_DATA FOR THIS TASK_
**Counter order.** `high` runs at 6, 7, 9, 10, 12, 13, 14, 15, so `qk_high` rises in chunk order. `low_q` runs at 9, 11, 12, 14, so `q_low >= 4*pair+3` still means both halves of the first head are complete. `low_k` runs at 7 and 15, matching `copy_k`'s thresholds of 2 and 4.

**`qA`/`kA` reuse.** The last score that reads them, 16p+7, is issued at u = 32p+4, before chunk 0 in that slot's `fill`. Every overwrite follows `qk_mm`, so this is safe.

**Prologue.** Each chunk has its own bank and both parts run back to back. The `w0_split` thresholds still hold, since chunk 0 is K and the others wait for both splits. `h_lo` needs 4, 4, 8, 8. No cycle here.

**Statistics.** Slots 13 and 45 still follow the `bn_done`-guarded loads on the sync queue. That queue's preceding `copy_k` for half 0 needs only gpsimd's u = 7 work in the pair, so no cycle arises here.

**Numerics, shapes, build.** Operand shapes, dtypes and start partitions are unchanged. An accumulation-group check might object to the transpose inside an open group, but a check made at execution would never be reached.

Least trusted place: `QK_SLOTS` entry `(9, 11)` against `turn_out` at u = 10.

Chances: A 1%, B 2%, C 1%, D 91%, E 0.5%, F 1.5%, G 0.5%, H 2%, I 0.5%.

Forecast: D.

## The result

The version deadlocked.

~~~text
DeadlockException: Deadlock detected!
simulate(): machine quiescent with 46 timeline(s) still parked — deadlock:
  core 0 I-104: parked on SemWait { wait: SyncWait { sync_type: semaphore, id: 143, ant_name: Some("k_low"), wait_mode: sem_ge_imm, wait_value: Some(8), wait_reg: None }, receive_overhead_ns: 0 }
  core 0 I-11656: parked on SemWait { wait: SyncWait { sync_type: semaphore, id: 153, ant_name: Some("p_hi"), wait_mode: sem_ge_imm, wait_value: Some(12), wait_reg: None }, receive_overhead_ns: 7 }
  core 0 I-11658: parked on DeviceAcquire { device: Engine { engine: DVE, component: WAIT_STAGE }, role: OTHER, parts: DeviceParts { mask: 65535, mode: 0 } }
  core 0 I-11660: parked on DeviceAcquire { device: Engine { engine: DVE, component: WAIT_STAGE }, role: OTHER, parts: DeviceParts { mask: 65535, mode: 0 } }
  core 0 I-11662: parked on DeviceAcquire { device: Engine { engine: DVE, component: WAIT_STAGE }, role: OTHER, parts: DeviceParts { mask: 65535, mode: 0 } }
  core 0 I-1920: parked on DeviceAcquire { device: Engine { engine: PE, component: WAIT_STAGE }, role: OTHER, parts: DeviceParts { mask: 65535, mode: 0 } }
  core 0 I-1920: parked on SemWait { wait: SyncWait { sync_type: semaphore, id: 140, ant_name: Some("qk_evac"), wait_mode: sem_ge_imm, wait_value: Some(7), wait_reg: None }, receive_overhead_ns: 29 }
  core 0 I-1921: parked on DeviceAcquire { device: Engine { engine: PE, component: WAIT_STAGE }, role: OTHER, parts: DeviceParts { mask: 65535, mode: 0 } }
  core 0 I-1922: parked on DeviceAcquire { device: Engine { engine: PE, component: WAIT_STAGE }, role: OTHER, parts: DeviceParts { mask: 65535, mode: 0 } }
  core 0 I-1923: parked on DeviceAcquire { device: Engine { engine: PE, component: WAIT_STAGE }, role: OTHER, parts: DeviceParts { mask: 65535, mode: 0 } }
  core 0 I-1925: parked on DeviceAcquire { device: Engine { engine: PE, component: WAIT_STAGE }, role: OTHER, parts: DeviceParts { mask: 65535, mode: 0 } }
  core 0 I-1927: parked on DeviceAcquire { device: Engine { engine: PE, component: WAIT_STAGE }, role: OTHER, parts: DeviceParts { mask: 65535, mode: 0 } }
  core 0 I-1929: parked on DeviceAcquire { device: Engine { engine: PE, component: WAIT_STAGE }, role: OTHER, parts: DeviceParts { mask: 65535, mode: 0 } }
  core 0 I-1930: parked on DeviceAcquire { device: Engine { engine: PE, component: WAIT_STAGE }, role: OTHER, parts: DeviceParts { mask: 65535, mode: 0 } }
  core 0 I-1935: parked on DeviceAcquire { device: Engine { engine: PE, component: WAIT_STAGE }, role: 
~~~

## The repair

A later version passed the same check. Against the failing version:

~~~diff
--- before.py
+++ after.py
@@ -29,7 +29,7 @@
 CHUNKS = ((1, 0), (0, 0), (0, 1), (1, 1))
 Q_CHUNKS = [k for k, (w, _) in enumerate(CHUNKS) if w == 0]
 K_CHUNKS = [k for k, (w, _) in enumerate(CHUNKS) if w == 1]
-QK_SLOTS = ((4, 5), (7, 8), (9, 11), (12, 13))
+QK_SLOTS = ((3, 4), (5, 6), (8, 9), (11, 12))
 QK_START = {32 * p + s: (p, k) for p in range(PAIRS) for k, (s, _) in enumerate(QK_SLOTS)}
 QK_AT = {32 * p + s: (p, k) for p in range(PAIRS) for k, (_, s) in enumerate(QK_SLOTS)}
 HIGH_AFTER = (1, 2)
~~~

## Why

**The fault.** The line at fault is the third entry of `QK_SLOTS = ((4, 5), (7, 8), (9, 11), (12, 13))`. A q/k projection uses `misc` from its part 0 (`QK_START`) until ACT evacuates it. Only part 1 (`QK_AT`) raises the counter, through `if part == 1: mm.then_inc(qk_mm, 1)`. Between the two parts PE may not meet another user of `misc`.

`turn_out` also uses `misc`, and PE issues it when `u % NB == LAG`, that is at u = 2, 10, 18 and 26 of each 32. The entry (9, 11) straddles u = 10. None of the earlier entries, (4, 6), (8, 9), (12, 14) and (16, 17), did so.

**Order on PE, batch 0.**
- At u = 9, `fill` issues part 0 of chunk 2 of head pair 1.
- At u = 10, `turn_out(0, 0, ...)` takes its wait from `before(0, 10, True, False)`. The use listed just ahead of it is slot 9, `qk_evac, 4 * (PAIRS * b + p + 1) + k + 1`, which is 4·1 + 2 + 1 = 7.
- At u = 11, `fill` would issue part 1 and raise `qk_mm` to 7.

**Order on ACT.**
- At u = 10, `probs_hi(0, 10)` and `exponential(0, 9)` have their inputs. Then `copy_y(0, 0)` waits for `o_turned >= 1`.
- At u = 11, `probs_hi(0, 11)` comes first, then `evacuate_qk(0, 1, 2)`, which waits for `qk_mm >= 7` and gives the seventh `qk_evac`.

_WHAT NEEDS TO BE DONE_
Please retype the listing word for word, from its first line through the line containing "core 0 I-11660: parked", and add nothing else.

_EXERCISE OUTPUT_
**Counter order.** `high` runs at 6, 7, 9, 10, 12, 13, 14, 15, so `qk_high` rises in chunk order. `low_q` runs at 9, 11, 12, 14, so `q_low >= 4*pair+3` still means both halves of the first head are complete. `low_k` runs at 7 and 15, matching `copy_k`'s thresholds of 2 and 4.

**`qA`/`kA` reuse.** The last score that reads them, 16p+7, is issued at u = 32p+4, before chunk 0 in that slot's `fill`. Every overwrite follows `qk_mm`, so this is safe.

**Prologue.** Each chunk has its own bank and both parts run back to back. The `w0_split` thresholds still hold, since chunk 0 is K and the others wait for both splits. `h_lo` needs 4, 4, 8, 8. No cycle here.

**Statistics.** Slots 13 and 45 still follow the `bn_done`-guarded loads on the sync queue. That queue's preceding `copy_k` for half 0 needs only gpsimd's u = 7 work in the pair, so no cycle arises here.

**Numerics, shapes, build.** Operand shapes, dtypes and start partitions are unchanged. An accumulation-group check might object to the transpose inside an open group, but a check made at execution would never be reached.

Least trusted place: `QK_SLOTS` entry `(9, 11)` against `turn_out` at u = 10.

Chances: A 1%, B 2%, C 1%, D 91%, E 0.5%, F 1.5%, G 0.5%, H 2%, I 0.5%.

Forecast: D.

## The result

The version deadlocked.

~~~text
DeadlockException: Deadlock detected!
simulate(): machine quiescent with 46 timeline(s) still parked — deadlock:
  core 0 I-104: parked on SemWait { wait: SyncWait { sync_type: semaphore, id: 143, ant_name: Some("k_low"), wait_mode: sem_ge_imm, wait_value: Some(8), wait_reg: None }, receive_overhead_ns: 0 }
  core 0 I-11656: parked on SemWait { wait: SyncWait { sync_type: semaphore, id: 153, ant_name: Some("p_hi"), wait_mode: sem_ge_imm, wait_value: Some(12), wait_reg: None }, receive_overhead_ns: 7 }
  core 0 I-11658: parked on DeviceAcquire { device: Engine { engine: DVE, component: WAIT_STAGE }, role: OTHER, parts: DeviceParts { mask: 65535, mode: 0 } }
  core 0 I-11660: parked on DeviceAcquire { device: Engine { engine: DVE, component: WAIT_STAGE }, role: OTHER, parts: DeviceParts { mask: 65535, mode: 0 } }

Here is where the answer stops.